Mankind's relationship with this root goes back at least 5000 years. Ginger is a carminative, a fancy word for something that stops you farting but it has many other uses too and, of course, tastes great.  

Ginger is grown across the tropical world: India, China and Nigeria produce the most ginger in the world with India producing over 1,000,000 metric tons. Native ginger is grown in Australia which produces an edible blue fruit with a mild ginger flavour.

Ginger is easily grown from a piece that you can buy at the shop. Simply soak the tuber overnight and then put in soil, soon you should see small green shoots coming up. If you live in the UK though be sure to keep it indoors. 

By the middle of the 16th century, Europe was receiving over 2000 tons of dried ginger a year from the East Indies. Quatre épices was created in the Baroque era (17th Cent) in Saint-Malo, containing pepper, nutmeg, cloves and ginger it is frequently used in Winter soups and stocks, also in ragout and to season lamb.
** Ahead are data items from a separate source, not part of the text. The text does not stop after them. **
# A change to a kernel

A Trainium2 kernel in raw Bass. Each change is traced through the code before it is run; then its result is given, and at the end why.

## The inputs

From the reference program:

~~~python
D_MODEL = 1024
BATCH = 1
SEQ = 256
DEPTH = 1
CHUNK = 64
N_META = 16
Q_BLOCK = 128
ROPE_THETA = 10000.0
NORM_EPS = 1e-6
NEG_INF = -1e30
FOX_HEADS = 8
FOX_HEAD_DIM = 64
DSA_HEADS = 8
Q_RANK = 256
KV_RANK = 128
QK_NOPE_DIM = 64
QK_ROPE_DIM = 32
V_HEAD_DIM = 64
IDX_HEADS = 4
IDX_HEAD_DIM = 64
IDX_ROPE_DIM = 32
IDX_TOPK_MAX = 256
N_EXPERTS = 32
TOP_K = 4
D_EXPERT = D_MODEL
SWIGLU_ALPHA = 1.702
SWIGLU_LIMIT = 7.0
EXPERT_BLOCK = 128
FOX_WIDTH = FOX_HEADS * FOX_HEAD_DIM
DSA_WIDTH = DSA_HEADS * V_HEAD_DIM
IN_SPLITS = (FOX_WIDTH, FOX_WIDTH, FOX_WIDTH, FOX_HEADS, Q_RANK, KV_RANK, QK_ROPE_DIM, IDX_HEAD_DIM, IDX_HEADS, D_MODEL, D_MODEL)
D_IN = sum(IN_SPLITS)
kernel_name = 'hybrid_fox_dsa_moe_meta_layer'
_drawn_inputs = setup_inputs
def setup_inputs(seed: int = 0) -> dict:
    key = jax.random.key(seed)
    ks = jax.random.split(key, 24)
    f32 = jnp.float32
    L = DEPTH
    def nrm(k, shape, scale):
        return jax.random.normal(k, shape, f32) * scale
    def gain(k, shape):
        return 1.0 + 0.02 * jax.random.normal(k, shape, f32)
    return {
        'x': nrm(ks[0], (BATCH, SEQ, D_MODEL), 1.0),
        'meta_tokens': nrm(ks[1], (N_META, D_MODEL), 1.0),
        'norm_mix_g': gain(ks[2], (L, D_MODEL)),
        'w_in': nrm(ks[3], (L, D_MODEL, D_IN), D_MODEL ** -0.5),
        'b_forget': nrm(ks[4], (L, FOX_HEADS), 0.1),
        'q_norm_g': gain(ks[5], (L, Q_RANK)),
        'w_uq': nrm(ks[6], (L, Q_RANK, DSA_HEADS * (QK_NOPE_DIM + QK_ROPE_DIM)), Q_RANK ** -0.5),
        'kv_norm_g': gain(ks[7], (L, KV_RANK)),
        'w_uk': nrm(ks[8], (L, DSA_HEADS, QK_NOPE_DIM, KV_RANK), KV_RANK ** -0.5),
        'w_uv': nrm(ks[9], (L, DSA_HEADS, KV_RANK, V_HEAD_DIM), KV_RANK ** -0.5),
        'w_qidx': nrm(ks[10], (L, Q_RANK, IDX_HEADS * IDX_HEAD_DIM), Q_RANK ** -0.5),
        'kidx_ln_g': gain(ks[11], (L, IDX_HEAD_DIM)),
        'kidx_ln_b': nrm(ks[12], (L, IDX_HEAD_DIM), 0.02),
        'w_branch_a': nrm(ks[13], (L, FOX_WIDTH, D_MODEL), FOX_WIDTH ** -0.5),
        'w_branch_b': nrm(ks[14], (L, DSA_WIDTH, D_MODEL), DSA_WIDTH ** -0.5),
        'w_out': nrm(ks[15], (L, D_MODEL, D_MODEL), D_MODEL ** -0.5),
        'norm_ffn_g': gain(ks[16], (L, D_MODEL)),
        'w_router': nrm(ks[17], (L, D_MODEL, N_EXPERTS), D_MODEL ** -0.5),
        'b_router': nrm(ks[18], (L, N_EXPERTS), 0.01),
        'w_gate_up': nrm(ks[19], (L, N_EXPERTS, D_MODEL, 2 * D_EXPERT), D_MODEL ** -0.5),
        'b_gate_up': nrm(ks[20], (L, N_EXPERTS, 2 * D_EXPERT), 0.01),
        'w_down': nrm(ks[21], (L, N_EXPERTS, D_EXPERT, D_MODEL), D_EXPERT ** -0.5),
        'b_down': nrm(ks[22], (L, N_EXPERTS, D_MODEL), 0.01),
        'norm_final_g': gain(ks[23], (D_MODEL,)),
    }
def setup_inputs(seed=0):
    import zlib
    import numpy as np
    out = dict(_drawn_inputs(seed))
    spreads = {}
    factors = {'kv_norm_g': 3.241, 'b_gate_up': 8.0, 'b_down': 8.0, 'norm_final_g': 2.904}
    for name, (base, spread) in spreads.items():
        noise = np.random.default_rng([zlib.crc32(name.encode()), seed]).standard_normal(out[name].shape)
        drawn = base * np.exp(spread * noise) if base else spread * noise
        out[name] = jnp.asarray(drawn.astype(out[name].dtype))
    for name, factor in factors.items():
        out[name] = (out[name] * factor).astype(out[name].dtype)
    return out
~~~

Ginger is an intestinal spasmolytic, meaning it soothes and relaxes the intestines, and studies at Cornell University found active ingredients in ginger, called ‘gingerols’, help to prevent abnormal blood coagulation, helping to improve circulation. This will likely explain why ginger has traditionally been used as an aphrodisiac. Ginger is also a powerful antioxidant and its anti-inflammatory properties have been proven to relieve joint and muscle pain and migraines.

However.. to feague, or ginger, a horse means to place ginger up the backside of horses to induce them to put their tail up in the air and to prance more energetically around the show ring. According to Francis Grose’s Dictionary of the Vulgar Tongue, it was just as common to replace the ginger with a live eel.